Start of TASK DATA

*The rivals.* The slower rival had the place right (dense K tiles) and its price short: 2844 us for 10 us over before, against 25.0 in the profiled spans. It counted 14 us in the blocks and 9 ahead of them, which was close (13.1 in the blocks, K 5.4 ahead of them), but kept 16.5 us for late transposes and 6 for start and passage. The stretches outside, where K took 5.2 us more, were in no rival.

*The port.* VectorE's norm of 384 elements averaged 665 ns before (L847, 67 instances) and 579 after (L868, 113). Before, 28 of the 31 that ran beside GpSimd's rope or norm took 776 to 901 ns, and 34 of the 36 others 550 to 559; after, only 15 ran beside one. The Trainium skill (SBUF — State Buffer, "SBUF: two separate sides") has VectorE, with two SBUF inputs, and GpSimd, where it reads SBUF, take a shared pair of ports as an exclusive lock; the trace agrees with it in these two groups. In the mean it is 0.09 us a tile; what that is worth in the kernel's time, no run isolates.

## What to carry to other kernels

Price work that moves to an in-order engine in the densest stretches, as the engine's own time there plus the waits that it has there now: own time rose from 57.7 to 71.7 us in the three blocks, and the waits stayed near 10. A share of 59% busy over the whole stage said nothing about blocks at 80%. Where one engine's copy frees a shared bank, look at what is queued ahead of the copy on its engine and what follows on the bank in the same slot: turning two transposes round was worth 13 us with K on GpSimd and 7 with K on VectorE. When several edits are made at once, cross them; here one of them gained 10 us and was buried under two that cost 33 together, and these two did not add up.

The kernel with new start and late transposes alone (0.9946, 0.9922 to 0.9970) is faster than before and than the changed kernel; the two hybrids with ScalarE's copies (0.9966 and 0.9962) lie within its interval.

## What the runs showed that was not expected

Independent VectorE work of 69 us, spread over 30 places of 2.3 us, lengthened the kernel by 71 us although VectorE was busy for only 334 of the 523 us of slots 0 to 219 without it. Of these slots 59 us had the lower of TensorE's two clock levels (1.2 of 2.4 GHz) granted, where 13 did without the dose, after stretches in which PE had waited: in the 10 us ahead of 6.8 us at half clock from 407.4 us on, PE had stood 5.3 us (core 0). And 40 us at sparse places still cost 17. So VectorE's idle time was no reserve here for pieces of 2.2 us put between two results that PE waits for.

End of TASK DATA
Start of TASK DATA

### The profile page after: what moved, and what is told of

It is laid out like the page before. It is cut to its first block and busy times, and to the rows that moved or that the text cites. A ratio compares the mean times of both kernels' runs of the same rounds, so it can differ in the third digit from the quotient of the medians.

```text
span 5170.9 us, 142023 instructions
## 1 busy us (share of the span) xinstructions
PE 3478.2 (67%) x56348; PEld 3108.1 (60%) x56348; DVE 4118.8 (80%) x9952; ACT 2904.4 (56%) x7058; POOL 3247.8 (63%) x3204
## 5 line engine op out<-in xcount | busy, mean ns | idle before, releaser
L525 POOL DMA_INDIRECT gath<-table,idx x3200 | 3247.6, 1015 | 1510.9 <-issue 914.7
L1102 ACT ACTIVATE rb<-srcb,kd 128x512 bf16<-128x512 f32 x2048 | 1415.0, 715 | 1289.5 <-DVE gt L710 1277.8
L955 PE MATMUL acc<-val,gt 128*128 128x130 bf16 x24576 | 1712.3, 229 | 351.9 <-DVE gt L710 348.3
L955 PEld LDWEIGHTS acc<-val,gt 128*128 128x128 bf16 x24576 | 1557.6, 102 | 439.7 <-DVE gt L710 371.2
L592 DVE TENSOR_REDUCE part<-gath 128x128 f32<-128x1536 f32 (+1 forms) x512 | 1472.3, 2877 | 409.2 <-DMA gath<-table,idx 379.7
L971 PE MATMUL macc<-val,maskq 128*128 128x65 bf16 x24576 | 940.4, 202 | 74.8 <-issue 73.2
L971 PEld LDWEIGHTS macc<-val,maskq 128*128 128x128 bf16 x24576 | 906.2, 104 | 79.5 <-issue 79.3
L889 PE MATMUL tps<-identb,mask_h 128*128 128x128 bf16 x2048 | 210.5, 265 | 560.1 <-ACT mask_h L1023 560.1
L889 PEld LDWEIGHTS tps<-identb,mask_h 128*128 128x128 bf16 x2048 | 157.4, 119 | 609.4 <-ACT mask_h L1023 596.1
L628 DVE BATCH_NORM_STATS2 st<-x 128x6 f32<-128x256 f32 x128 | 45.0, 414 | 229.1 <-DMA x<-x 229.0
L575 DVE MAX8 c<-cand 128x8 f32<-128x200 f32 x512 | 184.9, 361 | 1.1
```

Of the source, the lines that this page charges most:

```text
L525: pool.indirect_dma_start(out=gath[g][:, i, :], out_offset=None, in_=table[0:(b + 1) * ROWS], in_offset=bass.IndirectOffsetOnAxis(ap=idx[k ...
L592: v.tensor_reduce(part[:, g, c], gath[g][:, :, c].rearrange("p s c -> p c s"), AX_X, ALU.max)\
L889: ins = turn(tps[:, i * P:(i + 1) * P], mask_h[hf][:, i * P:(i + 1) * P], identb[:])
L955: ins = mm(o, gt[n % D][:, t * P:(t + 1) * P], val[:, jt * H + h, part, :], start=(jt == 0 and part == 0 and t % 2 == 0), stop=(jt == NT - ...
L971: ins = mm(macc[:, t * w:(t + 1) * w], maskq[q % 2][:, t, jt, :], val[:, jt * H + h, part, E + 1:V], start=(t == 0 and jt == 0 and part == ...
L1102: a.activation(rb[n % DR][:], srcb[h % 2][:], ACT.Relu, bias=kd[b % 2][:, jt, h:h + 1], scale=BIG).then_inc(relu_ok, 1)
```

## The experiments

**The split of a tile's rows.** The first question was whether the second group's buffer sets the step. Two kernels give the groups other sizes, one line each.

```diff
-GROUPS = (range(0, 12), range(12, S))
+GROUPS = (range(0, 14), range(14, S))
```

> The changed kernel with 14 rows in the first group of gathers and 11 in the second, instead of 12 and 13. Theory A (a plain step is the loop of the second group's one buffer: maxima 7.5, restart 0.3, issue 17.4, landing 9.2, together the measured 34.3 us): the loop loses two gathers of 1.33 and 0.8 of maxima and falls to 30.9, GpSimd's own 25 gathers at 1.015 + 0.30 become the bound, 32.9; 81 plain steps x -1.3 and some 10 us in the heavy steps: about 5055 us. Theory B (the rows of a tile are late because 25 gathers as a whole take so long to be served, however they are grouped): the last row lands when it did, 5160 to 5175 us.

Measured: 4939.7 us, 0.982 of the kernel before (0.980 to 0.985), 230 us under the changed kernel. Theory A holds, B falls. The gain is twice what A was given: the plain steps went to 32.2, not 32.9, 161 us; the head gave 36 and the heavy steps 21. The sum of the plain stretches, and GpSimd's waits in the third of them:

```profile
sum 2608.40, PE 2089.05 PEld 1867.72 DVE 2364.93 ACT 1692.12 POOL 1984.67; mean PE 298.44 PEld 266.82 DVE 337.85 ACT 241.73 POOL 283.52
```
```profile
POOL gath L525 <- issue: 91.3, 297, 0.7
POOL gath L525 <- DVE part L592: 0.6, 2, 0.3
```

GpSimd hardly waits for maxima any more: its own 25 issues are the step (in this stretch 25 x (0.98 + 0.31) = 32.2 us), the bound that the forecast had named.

End of TASK DATA
Start of TASK DATA

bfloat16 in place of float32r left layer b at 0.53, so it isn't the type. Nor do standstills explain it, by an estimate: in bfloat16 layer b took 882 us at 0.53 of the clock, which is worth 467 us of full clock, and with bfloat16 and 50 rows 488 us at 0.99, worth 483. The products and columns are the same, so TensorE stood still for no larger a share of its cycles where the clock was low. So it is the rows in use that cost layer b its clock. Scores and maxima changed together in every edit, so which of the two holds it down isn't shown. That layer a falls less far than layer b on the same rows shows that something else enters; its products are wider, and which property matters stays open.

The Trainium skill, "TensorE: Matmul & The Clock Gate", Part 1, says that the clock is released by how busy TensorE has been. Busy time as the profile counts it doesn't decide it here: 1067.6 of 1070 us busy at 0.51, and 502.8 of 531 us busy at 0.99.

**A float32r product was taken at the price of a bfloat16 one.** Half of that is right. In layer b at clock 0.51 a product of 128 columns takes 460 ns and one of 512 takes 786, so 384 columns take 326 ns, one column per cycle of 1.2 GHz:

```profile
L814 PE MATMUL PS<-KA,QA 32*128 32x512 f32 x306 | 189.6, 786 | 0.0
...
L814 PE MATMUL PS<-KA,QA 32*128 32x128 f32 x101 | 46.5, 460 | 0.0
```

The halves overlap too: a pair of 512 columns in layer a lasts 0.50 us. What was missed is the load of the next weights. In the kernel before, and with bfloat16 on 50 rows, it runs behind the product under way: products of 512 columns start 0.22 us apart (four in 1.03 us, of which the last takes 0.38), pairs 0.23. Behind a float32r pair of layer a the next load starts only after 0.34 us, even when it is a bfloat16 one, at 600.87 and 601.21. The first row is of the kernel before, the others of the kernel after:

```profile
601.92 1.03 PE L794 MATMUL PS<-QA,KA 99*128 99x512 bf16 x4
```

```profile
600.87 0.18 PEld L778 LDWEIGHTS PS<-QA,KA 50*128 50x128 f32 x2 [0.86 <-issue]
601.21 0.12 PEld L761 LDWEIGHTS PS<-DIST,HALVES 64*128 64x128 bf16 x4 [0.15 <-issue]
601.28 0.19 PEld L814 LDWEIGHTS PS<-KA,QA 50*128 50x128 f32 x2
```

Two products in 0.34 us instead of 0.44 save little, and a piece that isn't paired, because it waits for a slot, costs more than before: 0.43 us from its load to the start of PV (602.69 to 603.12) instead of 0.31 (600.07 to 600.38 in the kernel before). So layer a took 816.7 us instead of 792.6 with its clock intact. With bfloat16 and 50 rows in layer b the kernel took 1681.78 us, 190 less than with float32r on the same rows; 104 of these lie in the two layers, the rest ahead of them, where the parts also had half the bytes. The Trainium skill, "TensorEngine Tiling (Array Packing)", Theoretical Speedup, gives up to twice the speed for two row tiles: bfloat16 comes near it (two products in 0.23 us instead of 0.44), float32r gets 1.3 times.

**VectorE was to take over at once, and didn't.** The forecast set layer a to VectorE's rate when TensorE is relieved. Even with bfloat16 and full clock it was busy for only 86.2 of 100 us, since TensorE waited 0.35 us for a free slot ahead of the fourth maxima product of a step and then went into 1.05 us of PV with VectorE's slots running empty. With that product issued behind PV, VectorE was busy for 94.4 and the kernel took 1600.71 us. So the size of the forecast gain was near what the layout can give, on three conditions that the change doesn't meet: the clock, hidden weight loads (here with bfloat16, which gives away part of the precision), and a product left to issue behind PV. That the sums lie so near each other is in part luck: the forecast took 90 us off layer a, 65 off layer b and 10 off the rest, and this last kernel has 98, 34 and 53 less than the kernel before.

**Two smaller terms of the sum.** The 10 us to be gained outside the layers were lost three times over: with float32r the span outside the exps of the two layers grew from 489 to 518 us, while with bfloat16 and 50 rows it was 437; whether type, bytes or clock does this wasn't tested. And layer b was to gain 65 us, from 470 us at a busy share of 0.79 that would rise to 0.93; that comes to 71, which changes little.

End of TASK DATA

YOUR TASK. Report all lines in the listing above that contain the word "third".

RESPONSE FOR THIS EXERCISE.
It is laid out like the page before. It is cut to its first block and busy times, and to the rows that moved or that the text cites. A ratio compares the mean times of both kernels' runs of the same rounds, so it can differ in the third digit from the quotient of the medians.
Measured: 4939.7 us, 0.982 of the kernel before (0.980 to 0.985), 230 us under the changed kernel. Theory A holds, B falls. The gain is twice what A was given: the plain steps went to 32.2, not 32.9, 161 us; the head gave 36 and the heavy steps 21. The sum of the plain stretches, and GpSimd's waits in the third of them:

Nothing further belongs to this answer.